INTERNATIONAL

CurrentAccount – Pakistan Records $1.07 Billion Deficit in FY26 First Half

CurrentAccount – Pakistan’s external finances have come under renewed pressure during the first seven months of the 2025-26 fiscal year, as a widening trade gap outweighed gains from remittances and services exports. Fresh figures released by the State Bank of Pakistan show the country posted a current account deficit of 1.07 billion US dollars between July and January, reversing the 564 million dollar surplus recorded during the same period last year.

Pakistan current account deficit fy2

Trade Imbalance Drives Reversal

The shift in the current account position has largely been attributed to a sharp rise in imports, which significantly exceeded export earnings. Official data indicate that the merchandise trade deficit expanded to 18.4 billion dollars during the July-January period, compared with 14.1 billion dollars a year earlier.

Goods exports slipped to 18.26 billion dollars, down from 19.33 billion dollars in the corresponding months of the previous fiscal year. At the same time, imports climbed to 36.66 billion dollars. Analysts link the surge in inbound shipments to the easing of earlier import restrictions and a gradual pickup in domestic economic activity.

Higher purchases of industrial raw materials, petroleum products, and capital machinery contributed to nearly 10 percent year-on-year growth in import spending. While exports had shown some improvement last year, that momentum appears to have slowed in the current fiscal cycle.

Services and IT Exports Show Growth

The broader deficit in goods and services widened to 20.47 billion dollars, compared with 15.88 billion dollars in the same period last year. Although services exports recorded growth, the increase was not sufficient to offset the expanding goods deficit.

Services exports reached 5.66 billion dollars during the first seven months of FY26. The information technology and telecommunications sectors remained central to this performance. IT and IT-enabled services generated 2.61 billion dollars, continuing to be the largest contributor within the services category.

Industry observers note that Pakistan’s IT sector has maintained relative resilience despite global economic uncertainties, helping cushion some of the pressure created by the trade imbalance.

Remittances Provide Crucial Support

Worker remittances once again played a stabilising role in the country’s external accounts. Inflows from overseas Pakistanis rose to 23.20 billion dollars during July-January, pushing the secondary income surplus to 24.73 billion dollars.

These transfers have remained a vital source of foreign exchange for Pakistan, supporting household consumption and easing pressure on the balance of payments. However, experts caution that remittances alone cannot fully counterbalance structural weaknesses in trade performance.

Meanwhile, the primary income deficit, which includes external debt servicing and profit repatriation by foreign investors, stood at 5.33 billion dollars during the period. Debt repayments continue to weigh on the overall external position.

Financial Account and Investment Trends

On the financing side, the financial account recorded a net outflow of 1.35 billion dollars.

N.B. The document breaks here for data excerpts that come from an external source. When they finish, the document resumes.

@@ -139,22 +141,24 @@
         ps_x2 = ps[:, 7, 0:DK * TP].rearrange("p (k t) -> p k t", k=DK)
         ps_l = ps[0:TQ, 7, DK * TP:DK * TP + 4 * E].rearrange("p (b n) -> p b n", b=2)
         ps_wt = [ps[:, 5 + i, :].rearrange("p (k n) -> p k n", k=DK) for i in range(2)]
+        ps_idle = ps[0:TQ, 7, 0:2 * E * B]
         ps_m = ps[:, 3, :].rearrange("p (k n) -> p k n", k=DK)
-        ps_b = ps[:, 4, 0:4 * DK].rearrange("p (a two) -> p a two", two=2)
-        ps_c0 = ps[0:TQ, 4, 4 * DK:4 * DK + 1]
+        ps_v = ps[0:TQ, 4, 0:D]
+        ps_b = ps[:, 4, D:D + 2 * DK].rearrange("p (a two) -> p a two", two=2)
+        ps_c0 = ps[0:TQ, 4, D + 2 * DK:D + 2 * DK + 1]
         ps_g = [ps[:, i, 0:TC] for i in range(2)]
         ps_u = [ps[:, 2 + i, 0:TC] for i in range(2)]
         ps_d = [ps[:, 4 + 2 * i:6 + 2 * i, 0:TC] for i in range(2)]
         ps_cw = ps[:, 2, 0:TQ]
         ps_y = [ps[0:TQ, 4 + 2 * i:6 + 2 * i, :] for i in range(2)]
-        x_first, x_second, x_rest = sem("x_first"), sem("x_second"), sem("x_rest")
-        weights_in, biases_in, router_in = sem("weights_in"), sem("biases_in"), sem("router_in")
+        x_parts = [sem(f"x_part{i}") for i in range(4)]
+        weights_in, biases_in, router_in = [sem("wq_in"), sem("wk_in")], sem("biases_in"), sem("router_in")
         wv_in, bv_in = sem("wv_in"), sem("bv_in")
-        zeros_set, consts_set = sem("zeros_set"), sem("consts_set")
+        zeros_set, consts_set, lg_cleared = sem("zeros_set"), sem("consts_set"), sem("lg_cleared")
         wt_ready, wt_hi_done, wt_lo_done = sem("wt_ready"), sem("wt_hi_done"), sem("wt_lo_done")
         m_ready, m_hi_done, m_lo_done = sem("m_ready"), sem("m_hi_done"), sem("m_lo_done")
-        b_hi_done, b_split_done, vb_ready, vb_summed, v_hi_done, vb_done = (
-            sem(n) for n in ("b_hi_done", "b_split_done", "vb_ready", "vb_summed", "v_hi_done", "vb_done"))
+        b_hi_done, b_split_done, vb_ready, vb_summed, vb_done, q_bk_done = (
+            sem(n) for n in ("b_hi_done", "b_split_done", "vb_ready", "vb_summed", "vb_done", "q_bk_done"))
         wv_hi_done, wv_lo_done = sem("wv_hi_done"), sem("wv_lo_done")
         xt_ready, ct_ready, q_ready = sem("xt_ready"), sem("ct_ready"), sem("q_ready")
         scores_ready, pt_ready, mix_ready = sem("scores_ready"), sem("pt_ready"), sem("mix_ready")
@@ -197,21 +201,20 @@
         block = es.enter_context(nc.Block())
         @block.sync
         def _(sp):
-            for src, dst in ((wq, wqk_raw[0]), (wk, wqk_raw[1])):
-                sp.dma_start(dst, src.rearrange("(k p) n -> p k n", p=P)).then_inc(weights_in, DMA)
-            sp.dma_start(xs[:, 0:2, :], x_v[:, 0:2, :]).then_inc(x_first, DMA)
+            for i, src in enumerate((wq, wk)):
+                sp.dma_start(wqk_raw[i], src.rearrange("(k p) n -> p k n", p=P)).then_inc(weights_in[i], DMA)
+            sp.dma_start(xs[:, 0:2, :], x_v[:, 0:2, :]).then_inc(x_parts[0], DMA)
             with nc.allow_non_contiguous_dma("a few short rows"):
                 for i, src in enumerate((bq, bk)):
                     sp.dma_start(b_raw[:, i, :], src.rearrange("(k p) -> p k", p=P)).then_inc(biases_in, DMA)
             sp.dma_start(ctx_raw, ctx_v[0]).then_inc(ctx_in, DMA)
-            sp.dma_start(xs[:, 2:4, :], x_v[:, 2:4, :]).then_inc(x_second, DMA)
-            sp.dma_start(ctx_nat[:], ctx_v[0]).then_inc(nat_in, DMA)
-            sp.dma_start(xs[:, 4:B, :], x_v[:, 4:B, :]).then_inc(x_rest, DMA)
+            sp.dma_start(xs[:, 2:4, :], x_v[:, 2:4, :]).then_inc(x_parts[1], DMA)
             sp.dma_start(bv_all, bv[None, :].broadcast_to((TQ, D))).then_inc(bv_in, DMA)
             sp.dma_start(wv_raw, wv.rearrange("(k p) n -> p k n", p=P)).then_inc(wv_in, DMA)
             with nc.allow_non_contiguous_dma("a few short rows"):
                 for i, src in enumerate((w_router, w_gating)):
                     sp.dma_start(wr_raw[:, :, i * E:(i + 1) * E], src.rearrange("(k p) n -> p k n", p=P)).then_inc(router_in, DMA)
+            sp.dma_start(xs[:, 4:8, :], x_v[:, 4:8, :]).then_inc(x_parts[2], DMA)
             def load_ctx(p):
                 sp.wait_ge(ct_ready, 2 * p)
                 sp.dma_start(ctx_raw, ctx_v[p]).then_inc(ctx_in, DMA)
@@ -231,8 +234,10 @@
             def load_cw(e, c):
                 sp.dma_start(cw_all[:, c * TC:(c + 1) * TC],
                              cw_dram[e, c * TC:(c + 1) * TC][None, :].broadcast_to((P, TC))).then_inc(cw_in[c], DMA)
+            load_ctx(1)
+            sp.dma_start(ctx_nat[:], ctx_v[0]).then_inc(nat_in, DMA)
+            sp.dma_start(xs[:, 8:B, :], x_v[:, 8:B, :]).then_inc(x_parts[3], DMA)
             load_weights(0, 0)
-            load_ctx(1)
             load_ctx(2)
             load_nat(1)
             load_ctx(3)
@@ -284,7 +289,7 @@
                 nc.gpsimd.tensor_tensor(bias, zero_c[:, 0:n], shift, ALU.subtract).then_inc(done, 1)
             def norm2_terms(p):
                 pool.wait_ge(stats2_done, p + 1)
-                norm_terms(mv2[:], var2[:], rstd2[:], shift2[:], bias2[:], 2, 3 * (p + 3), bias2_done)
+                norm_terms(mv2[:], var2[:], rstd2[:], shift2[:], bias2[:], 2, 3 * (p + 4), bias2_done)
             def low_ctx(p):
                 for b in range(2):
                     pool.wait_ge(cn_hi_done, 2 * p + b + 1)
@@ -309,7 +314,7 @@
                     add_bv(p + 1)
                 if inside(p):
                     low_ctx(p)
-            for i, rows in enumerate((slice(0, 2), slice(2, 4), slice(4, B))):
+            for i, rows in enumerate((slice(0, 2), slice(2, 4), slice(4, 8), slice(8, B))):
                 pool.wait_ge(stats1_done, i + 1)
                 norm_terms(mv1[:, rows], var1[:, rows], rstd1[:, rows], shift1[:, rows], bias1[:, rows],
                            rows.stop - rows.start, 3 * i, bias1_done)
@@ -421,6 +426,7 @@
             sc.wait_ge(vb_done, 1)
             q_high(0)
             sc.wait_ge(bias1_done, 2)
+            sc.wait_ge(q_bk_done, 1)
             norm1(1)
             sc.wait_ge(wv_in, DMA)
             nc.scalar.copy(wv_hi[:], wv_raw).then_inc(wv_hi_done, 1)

Foreign direct investment declined to 982 million dollars compared to higher levels in the previous year. Portfolio investment flows also remained negative, as repayments and capital outflows exceeded fresh inflows.

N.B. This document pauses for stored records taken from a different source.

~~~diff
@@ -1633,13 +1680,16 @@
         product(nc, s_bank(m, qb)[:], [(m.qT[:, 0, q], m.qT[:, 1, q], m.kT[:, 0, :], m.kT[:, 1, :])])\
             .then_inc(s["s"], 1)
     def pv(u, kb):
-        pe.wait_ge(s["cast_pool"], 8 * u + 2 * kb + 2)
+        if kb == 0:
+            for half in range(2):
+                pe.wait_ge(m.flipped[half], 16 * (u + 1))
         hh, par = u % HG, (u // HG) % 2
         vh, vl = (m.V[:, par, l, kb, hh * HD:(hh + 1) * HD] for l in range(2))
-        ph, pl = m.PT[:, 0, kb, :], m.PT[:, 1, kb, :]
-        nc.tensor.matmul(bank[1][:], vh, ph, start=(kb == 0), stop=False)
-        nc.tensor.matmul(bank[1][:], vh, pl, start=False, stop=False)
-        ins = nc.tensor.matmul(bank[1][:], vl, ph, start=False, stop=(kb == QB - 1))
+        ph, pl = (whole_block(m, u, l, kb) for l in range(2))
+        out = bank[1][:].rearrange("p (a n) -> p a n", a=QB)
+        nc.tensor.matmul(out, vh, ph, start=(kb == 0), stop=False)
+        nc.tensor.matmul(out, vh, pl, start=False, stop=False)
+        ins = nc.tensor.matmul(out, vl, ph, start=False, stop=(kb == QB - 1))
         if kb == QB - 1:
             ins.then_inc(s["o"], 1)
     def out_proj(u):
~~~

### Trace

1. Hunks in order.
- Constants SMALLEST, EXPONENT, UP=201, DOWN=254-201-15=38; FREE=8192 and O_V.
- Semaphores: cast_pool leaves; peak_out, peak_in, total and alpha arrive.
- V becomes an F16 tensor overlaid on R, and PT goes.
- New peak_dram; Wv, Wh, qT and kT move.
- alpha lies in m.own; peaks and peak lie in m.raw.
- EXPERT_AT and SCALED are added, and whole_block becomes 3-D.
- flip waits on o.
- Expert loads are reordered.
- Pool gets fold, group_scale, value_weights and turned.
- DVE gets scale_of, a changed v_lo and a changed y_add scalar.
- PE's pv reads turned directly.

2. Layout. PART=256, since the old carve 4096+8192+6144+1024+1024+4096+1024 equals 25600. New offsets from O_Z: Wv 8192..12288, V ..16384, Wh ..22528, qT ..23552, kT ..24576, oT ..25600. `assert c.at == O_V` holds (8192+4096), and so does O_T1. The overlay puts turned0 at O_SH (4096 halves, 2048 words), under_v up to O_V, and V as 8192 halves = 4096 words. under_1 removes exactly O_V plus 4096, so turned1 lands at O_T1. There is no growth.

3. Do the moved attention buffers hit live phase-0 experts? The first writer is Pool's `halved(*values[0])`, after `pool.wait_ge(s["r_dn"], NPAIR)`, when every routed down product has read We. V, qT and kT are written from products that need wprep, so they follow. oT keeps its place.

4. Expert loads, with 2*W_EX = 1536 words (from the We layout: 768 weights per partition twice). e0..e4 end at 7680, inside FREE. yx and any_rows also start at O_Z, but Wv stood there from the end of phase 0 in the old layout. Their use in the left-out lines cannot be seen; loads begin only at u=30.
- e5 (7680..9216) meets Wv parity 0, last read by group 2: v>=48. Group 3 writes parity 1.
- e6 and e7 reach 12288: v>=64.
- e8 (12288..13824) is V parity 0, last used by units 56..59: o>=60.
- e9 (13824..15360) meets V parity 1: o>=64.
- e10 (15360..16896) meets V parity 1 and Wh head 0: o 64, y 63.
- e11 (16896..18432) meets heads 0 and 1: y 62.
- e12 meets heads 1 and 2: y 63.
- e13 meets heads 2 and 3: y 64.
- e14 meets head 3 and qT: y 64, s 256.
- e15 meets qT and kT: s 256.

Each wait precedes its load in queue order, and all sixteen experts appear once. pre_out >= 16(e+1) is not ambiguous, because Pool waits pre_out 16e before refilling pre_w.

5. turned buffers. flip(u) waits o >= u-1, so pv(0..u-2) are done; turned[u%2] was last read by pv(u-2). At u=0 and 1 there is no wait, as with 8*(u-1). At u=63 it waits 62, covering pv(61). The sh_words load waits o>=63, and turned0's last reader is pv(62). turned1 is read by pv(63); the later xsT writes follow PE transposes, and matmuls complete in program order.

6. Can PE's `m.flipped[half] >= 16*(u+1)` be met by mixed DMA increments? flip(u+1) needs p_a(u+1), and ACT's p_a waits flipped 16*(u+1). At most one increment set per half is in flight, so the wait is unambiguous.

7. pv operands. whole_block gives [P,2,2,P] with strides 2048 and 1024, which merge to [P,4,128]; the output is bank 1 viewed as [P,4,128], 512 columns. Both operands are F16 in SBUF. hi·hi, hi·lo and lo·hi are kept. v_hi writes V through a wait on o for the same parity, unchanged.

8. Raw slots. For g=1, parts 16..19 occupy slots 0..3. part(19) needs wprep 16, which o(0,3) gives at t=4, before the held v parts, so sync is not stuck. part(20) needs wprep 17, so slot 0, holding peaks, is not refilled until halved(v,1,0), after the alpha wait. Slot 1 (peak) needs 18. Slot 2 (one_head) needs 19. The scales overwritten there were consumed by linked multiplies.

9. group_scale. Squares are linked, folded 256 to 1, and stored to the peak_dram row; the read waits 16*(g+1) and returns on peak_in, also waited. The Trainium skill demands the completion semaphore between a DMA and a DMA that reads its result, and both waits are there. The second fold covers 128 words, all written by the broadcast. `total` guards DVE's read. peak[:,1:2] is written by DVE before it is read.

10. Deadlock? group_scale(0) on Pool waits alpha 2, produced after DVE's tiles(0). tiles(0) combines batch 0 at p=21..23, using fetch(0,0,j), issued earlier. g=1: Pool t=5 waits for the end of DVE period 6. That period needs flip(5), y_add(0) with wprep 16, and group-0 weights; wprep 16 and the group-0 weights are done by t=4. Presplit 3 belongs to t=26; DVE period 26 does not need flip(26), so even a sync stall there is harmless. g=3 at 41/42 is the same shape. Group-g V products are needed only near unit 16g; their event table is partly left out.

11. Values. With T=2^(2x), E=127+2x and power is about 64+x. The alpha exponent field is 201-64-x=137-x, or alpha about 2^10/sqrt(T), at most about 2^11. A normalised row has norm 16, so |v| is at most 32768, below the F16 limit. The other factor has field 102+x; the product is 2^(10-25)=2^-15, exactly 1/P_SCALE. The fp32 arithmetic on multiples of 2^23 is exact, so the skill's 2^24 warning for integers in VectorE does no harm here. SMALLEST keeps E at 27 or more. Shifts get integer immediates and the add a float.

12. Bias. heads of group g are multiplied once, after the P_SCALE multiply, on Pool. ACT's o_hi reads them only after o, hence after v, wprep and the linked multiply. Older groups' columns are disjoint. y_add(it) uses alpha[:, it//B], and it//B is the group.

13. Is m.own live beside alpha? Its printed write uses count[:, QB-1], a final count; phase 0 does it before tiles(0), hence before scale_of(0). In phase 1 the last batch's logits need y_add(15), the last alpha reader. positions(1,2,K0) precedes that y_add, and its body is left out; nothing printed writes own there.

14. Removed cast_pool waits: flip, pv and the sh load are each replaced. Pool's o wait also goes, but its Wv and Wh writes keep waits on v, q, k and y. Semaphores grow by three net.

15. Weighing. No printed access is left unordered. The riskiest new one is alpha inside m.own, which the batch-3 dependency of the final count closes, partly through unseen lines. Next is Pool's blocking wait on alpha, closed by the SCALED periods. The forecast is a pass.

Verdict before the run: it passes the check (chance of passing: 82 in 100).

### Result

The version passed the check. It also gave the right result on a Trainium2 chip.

The decline in foreign investment reflects cautious investor sentiment amid economic adjustments and external financing requirements.

Despite these challenges, Pakistan’s foreign exchange reserves rose to 17.44 billion dollars by the end of January FY26. The increase was largely supported by disbursements from multilateral and bilateral lenders. Analysts say this underscores the country’s continued reliance on external financial assistance to maintain stability and meet its external obligations.

Overall, the latest balance of payments data highlight the delicate balance facing policymakers as they seek to sustain economic recovery while managing trade pressures and external debt commitments.